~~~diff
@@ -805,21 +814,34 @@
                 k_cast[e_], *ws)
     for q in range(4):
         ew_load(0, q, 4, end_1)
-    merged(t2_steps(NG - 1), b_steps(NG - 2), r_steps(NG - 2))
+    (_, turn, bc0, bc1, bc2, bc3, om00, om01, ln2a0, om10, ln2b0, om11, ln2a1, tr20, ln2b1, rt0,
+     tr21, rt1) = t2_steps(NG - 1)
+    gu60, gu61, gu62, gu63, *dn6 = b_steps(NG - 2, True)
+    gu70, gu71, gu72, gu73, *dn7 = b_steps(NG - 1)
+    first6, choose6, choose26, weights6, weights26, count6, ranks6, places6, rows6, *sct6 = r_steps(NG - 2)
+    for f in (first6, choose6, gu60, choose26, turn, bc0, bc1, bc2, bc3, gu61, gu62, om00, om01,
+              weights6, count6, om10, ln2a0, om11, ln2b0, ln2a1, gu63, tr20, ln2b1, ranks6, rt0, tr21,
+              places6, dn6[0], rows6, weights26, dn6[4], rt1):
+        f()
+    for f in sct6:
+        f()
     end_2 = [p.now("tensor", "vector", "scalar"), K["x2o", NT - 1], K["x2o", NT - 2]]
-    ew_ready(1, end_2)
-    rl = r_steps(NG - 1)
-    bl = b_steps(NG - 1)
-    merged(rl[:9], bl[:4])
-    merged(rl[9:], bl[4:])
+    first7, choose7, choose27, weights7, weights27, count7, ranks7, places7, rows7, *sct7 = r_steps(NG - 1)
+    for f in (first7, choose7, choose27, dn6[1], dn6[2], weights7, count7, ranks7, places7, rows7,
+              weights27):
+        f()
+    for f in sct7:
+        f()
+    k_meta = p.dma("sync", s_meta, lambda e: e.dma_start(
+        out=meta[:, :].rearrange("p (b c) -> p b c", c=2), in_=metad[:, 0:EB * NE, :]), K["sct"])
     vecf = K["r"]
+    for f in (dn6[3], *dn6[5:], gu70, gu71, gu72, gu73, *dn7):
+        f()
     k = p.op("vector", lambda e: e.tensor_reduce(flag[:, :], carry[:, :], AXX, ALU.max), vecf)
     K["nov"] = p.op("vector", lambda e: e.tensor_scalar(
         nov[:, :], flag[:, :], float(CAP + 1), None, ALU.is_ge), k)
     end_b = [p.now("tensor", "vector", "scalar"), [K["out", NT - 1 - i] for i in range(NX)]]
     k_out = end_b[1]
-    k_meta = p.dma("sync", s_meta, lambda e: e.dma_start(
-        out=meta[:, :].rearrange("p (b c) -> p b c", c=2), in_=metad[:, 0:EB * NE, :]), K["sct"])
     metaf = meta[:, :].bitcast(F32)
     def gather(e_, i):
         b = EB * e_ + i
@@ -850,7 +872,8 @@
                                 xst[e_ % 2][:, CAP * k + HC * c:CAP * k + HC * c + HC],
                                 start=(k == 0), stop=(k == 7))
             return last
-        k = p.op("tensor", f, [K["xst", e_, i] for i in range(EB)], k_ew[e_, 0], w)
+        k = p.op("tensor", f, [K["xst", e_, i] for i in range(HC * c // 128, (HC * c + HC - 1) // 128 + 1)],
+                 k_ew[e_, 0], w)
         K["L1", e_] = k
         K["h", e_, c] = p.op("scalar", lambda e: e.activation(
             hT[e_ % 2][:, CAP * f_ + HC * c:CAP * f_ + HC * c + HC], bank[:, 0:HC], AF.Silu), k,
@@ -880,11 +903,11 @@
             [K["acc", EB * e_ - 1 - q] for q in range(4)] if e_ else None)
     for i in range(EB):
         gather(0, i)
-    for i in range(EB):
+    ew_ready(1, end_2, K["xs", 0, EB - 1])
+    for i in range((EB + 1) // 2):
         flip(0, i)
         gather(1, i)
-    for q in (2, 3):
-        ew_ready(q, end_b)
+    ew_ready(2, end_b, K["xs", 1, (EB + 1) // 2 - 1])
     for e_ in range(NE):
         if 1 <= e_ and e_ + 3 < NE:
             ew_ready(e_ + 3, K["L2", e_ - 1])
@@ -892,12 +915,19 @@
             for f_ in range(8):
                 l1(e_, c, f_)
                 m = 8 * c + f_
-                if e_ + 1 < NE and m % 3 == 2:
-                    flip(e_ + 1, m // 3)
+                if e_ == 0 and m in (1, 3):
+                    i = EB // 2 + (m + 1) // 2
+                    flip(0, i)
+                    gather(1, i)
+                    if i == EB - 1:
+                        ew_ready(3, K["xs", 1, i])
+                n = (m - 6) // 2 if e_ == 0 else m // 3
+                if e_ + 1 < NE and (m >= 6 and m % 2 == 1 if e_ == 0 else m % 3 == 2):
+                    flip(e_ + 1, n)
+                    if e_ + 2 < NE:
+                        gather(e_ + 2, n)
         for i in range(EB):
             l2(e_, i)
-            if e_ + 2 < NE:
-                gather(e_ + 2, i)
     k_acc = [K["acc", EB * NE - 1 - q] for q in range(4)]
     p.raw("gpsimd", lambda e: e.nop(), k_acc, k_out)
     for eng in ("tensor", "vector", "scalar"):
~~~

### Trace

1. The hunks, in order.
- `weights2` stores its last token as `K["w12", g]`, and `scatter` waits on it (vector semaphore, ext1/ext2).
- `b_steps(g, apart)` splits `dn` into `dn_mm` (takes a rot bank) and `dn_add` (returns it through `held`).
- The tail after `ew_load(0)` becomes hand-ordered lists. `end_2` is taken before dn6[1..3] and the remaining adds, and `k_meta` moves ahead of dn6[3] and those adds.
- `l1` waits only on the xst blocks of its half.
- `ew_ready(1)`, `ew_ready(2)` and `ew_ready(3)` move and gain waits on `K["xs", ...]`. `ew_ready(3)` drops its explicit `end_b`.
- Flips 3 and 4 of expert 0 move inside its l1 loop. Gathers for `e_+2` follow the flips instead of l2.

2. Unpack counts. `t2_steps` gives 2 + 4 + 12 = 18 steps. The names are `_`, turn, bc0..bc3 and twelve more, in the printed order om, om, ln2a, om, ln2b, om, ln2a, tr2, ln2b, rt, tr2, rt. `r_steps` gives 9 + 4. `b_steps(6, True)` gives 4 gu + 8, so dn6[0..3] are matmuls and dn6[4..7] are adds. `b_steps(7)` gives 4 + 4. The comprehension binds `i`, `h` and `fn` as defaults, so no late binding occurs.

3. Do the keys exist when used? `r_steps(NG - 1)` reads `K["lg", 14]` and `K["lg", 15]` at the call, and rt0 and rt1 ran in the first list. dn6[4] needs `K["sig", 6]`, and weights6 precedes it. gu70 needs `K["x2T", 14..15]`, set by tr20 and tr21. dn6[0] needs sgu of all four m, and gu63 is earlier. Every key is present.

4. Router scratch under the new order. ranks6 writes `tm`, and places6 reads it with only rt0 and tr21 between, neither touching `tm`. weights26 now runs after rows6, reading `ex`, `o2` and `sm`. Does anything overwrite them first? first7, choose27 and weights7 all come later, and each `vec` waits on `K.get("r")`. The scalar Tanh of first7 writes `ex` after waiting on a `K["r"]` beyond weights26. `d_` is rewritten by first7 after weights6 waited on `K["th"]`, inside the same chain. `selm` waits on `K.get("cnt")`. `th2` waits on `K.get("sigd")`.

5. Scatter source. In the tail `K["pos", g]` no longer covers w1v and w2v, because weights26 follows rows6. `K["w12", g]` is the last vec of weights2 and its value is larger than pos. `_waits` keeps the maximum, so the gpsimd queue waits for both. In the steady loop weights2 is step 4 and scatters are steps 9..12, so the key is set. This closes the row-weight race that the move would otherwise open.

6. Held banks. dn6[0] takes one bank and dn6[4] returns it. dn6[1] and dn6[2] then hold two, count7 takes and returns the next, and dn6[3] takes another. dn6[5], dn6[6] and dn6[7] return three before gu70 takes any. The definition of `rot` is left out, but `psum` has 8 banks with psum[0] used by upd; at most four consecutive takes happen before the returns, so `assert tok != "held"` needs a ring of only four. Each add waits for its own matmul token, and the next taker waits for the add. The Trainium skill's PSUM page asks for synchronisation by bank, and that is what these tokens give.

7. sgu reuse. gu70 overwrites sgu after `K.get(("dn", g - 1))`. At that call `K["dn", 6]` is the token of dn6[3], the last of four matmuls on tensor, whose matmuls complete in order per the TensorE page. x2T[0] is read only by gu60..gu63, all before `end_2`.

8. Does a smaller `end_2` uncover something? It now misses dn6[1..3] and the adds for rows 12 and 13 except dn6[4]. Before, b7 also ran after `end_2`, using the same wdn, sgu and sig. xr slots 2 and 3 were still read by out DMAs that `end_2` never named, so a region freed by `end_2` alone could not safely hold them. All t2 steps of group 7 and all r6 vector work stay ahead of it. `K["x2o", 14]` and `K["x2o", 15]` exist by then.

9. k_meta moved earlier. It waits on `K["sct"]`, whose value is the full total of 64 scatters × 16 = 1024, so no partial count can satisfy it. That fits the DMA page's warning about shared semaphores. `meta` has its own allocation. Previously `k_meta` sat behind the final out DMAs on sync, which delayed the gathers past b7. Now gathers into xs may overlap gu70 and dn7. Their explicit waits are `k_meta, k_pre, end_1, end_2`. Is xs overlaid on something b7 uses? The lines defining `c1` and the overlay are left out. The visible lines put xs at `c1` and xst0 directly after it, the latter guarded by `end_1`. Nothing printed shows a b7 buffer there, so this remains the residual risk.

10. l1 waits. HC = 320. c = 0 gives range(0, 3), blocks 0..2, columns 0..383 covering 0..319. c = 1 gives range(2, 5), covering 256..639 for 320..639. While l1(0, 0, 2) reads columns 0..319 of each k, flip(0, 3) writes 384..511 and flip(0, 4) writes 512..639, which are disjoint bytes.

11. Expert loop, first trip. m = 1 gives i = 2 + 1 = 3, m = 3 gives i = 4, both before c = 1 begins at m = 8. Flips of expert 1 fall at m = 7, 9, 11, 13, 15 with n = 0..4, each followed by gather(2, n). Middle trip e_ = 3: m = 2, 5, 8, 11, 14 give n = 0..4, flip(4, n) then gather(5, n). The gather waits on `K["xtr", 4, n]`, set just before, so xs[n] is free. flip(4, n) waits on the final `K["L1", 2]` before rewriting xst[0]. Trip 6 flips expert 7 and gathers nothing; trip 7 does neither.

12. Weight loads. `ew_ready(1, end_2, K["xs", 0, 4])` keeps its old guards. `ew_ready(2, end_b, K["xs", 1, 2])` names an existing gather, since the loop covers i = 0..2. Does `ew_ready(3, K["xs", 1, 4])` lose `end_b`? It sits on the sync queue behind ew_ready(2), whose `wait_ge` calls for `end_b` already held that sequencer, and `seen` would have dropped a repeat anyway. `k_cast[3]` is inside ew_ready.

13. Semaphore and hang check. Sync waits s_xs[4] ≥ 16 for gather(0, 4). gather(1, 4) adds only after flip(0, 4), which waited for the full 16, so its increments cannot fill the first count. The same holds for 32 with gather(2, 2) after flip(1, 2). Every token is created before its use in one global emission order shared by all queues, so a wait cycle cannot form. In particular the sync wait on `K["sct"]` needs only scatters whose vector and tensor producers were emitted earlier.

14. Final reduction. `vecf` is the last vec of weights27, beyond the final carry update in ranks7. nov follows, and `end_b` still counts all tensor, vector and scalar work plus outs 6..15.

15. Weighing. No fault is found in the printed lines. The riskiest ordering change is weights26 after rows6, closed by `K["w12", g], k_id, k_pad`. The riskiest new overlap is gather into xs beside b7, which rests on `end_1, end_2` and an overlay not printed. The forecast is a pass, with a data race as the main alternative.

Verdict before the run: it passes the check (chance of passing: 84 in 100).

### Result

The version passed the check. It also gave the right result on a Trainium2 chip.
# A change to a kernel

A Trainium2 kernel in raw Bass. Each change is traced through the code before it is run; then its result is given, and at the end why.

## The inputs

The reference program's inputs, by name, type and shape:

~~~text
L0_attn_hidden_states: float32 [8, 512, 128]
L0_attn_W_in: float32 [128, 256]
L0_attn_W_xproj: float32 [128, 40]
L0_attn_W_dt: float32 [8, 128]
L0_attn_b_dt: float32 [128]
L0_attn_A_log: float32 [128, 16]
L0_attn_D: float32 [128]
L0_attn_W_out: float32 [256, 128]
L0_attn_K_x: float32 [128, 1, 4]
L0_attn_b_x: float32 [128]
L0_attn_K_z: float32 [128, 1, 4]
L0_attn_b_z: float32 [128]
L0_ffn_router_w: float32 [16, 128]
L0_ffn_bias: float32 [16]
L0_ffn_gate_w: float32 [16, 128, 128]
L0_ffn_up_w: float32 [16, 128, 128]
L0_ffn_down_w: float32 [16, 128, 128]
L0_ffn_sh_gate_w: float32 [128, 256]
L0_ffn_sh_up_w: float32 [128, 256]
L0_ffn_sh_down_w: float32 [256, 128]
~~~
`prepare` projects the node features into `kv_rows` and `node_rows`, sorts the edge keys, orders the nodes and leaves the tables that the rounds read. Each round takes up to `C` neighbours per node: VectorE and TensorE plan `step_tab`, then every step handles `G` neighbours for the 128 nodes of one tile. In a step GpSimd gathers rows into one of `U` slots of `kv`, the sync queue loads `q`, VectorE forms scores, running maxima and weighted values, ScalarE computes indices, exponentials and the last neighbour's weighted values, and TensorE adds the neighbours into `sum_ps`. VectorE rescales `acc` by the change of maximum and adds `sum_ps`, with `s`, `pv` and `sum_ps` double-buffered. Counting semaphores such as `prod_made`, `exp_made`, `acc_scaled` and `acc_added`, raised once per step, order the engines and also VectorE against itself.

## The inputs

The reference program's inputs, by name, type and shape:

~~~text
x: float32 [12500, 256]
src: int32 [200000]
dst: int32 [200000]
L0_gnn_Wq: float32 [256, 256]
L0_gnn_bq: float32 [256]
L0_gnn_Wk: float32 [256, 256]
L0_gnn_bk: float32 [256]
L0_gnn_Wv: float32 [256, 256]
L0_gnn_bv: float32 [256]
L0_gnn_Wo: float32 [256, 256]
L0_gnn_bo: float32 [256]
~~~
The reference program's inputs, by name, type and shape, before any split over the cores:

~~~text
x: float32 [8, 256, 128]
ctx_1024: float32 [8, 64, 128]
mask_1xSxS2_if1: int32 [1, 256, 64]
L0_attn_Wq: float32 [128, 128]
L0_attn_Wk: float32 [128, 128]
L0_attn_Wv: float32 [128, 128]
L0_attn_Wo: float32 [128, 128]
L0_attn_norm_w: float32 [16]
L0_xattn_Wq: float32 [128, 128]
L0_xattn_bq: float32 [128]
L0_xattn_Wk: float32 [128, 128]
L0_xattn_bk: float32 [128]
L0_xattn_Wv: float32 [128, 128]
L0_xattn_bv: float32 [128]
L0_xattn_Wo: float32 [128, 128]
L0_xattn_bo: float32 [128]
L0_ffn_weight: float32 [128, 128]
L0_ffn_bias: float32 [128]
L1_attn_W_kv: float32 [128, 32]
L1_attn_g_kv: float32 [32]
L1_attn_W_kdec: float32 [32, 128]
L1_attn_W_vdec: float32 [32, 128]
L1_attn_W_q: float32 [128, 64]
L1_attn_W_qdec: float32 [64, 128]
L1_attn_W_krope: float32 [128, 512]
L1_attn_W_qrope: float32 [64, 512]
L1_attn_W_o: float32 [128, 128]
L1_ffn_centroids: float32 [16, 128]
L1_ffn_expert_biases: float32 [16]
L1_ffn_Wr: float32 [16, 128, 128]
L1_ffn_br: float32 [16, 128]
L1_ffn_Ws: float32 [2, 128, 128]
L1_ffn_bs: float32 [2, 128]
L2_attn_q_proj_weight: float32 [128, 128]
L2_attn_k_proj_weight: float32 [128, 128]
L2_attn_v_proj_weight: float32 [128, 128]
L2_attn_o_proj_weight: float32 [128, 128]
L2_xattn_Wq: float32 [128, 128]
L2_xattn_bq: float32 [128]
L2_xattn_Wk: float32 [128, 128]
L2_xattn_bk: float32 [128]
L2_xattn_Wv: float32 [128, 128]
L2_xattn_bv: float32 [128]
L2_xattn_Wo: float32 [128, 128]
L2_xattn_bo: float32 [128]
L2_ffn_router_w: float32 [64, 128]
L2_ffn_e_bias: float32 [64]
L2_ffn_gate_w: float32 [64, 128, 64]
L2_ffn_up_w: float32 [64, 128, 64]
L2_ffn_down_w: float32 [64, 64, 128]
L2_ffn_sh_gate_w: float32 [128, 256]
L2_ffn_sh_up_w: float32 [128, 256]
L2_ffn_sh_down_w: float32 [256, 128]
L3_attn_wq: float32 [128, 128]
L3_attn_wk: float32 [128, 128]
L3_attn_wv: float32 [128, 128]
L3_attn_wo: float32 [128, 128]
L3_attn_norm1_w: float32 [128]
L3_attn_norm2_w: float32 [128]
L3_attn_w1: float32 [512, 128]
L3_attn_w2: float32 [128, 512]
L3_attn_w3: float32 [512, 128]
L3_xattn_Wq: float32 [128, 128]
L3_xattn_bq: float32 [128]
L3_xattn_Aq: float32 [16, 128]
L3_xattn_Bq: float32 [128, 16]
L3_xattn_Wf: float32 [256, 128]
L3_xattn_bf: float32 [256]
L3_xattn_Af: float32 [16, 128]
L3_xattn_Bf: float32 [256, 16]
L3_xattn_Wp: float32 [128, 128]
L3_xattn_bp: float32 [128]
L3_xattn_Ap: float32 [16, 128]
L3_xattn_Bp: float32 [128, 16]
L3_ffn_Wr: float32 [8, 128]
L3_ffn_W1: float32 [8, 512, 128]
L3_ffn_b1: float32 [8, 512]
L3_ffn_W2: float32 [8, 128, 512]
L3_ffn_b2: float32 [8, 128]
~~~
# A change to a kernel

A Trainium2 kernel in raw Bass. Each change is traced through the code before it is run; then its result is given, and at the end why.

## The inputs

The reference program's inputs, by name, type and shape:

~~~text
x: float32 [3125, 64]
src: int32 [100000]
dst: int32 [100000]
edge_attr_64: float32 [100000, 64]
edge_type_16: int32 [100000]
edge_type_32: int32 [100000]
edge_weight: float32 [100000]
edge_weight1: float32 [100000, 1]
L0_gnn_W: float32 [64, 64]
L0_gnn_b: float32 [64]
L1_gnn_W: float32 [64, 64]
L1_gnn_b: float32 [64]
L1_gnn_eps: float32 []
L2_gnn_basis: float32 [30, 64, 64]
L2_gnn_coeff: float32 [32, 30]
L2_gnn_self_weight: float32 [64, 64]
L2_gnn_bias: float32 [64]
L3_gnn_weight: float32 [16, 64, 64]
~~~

▶ **What you have to do**:
Print, without alteration, only the lines above between the one holding "move and gain" and the one holding "- Flips 3 and", inclusive.

▶ **Exercise response**:
- `ew_ready(1)`, `ew_ready(2)` and `ew_ready(3)` move and gain waits on `K["xs", ...]`. `ew_ready(3)` drops its explicit `end_b`.
- Flips 3 and 4 of expert 0 move inside its l1 loop. Gathers for `e_+2` follow the flips instead of l2.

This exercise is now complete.